Two days after he was appointed federal environment minister, Peter Kent took up Levant’s slogan, trumpeting Alberta’s tar sands as “ethical oil”. We rightly criticize oil-producing countries that support or indulge in violence, murder, oppression of minority groups and women, and so on. But because Canada does not overtly support or indulge in such practices, does that mean our oil is more ethical? Levant acknowledges that exploiting and using fossil fuels has environmental impacts. Does that mean there is a hierarchy of ethical practices or that one ethical practice cancels out other unethical activities?

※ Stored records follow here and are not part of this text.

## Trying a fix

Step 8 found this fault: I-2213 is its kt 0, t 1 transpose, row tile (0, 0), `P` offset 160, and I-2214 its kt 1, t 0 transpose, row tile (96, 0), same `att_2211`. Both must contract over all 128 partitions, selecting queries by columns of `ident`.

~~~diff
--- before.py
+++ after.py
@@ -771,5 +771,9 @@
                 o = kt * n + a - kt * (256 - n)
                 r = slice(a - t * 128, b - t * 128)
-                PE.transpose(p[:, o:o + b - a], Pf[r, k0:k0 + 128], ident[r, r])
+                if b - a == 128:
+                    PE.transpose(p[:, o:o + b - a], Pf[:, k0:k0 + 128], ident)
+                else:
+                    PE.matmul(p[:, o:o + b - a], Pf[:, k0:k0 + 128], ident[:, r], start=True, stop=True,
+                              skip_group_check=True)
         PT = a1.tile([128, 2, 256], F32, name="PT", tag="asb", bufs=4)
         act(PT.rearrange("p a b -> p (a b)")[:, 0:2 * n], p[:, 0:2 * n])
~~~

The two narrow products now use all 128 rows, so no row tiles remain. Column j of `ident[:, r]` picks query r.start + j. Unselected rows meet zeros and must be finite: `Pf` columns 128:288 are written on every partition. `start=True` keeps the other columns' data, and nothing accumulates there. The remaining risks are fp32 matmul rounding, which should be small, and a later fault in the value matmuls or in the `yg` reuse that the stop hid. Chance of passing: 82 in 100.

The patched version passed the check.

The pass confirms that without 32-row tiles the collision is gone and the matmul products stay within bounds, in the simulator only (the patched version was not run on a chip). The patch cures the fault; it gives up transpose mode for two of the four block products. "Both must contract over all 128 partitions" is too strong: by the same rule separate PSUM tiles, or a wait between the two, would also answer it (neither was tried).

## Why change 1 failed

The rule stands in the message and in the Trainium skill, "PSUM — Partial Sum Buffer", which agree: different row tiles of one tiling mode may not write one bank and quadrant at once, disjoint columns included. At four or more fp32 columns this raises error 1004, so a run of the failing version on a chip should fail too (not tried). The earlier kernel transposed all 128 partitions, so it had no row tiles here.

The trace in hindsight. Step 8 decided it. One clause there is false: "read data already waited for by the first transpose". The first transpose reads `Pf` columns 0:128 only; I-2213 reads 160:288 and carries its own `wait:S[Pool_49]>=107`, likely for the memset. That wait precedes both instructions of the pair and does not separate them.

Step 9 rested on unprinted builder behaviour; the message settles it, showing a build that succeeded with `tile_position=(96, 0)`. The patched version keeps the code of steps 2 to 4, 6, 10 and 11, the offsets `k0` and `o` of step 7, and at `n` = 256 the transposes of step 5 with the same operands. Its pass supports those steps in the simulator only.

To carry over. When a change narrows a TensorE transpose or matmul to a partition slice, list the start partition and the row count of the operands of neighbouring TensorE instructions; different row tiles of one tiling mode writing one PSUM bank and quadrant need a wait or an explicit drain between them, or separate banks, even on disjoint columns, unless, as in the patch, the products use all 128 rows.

The application of ethical standards in our purchase and use of products should be applied universally and not selectively. Canada signed the Kyoto Protocol, which became international law. When Jean Chrétien signed the document, he did so not as a Liberal but as the prime minister of Canada. This meant that, as a nation, we were committed to achieving the targets set by the agreement. On becoming leader of a minority government, Harper declared his intention to ignore Canada’s commitment. Is it ethical to ignore an internationally binding legal commitment? This is even more astonishing in light of Prime Minister Harper’s outspoken commitment to law and order.

Canada is one of the highest per capita emitters of greenhouse gases. Our rapidly melting permafrost releases massive amounts of the potent greenhouse gas methane, amplifying our contribution to the global crisis of climate change. Alberta’s tar sands require enormous amounts of energy and water to extract, further compounding Canada’s already excessive emissions. Is there not an ethical component to our demand for a greater share of the Earth’s atmosphere than most other nations? Rapid exploitation of Canada’s tar sands—by companies from countries including the U.S., Korea, and China—is not crucial for our nation’s survival or even well-being, yet we ignore the impact on the rest of the world. If that isn’t unethical, I don’t know what is.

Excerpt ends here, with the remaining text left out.